Task statement » List every line in this data where the string "rearrange" occurs.

Provided records »
● ● ●

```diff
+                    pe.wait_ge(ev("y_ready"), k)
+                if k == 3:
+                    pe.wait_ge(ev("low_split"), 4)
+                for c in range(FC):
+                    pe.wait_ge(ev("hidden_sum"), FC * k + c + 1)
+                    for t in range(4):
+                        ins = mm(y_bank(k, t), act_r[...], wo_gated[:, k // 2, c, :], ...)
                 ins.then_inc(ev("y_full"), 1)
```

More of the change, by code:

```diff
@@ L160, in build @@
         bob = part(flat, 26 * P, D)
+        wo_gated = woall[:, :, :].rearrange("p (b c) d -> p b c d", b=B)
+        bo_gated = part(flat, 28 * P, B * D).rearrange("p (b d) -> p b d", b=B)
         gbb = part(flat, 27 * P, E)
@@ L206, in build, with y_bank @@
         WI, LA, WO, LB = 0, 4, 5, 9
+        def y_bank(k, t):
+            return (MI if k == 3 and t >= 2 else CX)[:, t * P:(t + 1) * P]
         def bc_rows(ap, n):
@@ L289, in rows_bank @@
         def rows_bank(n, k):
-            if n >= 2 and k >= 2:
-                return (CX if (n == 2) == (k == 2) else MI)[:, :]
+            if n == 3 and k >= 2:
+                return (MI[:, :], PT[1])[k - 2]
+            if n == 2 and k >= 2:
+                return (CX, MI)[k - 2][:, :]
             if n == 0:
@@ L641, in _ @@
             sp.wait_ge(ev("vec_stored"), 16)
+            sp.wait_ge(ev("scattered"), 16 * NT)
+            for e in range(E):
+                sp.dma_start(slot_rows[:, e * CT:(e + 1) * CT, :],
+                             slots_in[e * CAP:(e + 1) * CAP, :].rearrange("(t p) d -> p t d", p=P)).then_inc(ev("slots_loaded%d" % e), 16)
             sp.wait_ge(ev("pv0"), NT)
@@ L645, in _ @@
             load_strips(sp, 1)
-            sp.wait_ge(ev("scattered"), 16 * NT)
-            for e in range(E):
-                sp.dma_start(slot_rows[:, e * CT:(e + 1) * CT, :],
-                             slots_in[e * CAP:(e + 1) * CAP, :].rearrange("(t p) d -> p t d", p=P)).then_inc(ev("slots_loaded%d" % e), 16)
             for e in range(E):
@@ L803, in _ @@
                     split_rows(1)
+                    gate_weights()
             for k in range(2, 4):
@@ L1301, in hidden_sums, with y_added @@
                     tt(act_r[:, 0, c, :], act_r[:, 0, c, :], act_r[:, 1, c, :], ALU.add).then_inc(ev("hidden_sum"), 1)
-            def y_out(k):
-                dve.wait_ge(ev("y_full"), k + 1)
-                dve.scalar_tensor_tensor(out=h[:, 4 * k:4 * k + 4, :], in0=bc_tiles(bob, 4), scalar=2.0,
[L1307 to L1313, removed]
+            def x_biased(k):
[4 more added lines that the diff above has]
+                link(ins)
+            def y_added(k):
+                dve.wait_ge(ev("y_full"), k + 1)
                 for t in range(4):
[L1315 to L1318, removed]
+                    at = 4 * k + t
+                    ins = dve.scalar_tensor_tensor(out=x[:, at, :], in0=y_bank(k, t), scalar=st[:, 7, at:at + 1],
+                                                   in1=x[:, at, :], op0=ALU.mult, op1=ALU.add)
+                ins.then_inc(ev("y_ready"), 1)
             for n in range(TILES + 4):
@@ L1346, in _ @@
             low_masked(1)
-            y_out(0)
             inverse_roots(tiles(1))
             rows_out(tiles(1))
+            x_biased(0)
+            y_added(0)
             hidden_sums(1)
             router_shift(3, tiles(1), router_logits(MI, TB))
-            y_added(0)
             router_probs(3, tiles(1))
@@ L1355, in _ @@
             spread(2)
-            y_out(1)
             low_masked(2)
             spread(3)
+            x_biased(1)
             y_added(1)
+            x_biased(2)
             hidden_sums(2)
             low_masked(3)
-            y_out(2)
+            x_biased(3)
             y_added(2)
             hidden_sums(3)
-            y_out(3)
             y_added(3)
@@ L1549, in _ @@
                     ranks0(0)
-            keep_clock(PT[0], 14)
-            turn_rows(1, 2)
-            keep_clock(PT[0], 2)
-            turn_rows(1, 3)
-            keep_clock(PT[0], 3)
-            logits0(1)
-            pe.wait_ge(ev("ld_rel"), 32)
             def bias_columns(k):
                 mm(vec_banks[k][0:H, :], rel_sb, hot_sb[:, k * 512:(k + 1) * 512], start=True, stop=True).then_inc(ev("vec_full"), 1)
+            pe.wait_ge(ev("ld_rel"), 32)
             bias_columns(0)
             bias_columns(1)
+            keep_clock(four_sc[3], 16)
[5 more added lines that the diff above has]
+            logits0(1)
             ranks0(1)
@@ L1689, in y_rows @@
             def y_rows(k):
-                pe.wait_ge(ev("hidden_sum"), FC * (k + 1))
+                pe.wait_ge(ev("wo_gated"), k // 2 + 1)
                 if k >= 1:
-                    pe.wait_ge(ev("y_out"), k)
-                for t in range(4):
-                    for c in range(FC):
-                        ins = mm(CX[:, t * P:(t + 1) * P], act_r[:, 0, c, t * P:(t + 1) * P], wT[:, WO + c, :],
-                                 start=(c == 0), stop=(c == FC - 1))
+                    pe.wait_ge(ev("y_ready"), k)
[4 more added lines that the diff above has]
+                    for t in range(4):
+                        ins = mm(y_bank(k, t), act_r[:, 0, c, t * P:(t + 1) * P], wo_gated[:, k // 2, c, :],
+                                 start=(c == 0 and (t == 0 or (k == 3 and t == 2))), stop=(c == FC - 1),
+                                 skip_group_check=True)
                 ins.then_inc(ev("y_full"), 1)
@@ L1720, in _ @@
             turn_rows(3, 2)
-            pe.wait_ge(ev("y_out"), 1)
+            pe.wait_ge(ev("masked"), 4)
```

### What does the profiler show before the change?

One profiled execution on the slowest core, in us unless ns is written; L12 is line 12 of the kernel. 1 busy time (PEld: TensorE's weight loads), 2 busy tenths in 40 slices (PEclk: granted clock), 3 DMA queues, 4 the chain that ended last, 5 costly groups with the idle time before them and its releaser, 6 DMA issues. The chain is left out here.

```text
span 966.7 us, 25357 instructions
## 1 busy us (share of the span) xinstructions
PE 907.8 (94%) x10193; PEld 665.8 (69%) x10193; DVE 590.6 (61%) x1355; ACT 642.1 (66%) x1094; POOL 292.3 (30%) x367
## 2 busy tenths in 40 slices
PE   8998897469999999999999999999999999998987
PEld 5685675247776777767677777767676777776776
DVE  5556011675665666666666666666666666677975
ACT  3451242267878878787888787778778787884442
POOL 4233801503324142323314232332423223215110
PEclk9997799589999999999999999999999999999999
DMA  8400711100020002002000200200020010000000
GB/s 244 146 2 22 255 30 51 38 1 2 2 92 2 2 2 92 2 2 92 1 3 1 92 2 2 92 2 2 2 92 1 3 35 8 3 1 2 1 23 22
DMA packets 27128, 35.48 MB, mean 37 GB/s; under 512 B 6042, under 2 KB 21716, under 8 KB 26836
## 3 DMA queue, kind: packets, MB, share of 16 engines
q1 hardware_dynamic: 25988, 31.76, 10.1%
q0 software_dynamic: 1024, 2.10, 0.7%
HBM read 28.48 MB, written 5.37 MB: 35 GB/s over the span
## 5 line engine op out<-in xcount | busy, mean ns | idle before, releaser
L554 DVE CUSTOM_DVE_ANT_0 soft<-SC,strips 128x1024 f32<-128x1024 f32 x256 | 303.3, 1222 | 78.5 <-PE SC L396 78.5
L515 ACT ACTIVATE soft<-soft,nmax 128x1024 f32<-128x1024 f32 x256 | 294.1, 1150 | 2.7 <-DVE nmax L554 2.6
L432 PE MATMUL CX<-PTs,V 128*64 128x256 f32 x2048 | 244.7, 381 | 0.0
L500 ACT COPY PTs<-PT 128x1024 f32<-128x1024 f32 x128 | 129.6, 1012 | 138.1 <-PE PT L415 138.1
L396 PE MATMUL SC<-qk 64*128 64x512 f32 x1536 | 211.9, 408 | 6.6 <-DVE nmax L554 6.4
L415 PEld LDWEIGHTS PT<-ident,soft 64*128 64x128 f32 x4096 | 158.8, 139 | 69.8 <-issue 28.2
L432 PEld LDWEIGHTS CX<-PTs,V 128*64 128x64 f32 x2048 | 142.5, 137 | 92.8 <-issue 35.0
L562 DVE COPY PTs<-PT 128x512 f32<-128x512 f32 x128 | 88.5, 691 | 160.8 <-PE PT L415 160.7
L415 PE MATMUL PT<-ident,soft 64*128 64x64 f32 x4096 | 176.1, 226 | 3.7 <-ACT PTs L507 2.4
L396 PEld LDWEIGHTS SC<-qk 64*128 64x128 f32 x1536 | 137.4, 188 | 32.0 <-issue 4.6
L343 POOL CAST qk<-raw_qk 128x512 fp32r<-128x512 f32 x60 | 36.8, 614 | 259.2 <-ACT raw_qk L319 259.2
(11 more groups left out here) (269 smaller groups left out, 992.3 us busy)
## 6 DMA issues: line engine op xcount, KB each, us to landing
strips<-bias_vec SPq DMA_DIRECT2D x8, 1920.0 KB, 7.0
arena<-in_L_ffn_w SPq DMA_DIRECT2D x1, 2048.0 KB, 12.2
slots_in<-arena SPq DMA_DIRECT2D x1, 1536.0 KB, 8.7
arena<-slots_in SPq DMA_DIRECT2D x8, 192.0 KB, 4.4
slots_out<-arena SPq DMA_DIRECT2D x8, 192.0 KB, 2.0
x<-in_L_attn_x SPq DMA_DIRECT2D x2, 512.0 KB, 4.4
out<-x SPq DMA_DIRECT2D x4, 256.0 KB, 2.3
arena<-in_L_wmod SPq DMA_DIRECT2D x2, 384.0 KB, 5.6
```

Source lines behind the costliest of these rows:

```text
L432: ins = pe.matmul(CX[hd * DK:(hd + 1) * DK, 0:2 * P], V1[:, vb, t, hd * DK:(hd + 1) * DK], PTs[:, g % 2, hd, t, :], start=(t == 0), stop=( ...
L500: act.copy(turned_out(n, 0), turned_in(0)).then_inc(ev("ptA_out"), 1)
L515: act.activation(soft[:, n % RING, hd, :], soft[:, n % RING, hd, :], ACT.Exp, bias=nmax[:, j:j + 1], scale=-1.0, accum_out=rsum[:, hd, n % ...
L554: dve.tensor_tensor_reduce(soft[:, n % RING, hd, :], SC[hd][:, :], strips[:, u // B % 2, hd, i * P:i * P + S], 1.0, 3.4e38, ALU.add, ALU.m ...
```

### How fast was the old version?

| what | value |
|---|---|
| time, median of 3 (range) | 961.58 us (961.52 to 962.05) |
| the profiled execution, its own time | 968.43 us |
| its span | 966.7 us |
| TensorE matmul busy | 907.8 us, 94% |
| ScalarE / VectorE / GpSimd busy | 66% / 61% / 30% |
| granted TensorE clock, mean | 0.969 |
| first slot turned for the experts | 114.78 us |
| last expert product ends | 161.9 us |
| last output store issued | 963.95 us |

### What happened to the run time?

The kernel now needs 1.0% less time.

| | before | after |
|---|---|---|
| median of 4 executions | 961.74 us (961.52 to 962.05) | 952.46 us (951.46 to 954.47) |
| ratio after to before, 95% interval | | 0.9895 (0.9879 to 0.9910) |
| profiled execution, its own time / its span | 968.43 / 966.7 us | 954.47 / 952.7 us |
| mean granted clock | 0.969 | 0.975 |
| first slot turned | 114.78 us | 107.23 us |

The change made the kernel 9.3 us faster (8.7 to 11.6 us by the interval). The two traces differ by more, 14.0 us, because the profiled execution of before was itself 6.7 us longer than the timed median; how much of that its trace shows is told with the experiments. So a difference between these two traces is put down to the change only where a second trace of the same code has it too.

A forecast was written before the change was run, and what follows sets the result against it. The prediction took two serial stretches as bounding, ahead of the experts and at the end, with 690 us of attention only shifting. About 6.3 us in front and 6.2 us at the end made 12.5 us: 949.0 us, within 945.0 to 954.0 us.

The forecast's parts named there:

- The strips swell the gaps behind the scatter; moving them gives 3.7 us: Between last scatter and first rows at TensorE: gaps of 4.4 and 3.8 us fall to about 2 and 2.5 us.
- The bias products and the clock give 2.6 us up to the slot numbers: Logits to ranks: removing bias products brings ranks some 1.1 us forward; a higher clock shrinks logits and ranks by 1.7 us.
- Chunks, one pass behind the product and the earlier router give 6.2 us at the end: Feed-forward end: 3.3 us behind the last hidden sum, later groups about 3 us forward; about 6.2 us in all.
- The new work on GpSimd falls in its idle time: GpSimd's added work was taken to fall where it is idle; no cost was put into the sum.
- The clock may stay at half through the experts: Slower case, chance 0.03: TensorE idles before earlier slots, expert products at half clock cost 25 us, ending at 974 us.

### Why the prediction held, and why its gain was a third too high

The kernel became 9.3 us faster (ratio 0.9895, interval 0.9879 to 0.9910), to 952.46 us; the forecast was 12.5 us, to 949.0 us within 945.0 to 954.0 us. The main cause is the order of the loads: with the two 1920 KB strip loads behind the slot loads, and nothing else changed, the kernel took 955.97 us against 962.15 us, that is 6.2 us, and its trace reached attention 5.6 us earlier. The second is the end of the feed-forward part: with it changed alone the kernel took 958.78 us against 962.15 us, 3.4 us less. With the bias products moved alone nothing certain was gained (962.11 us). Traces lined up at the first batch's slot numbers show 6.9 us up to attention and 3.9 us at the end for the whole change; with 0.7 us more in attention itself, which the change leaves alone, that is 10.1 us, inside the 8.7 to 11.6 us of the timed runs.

● ● ●

Task solution »
+        wo_gated = woall[:, :, :].rearrange("p (b c) d -> p b c d", b=B)
+        bo_gated = part(flat, 28 * P, B * D).rearrange("p (b d) -> p b d", b=B)
+                             slots_in[e * CAP:(e + 1) * CAP, :].rearrange("(t p) d -> p t d", p=P)).then_inc(ev("slots_loaded%d" % e), 16)
-                             slots_in[e * CAP:(e + 1) * CAP, :].rearrange("(t p) d -> p t d", p=P)).then_inc(ev("slots_loaded%d" % e), 16)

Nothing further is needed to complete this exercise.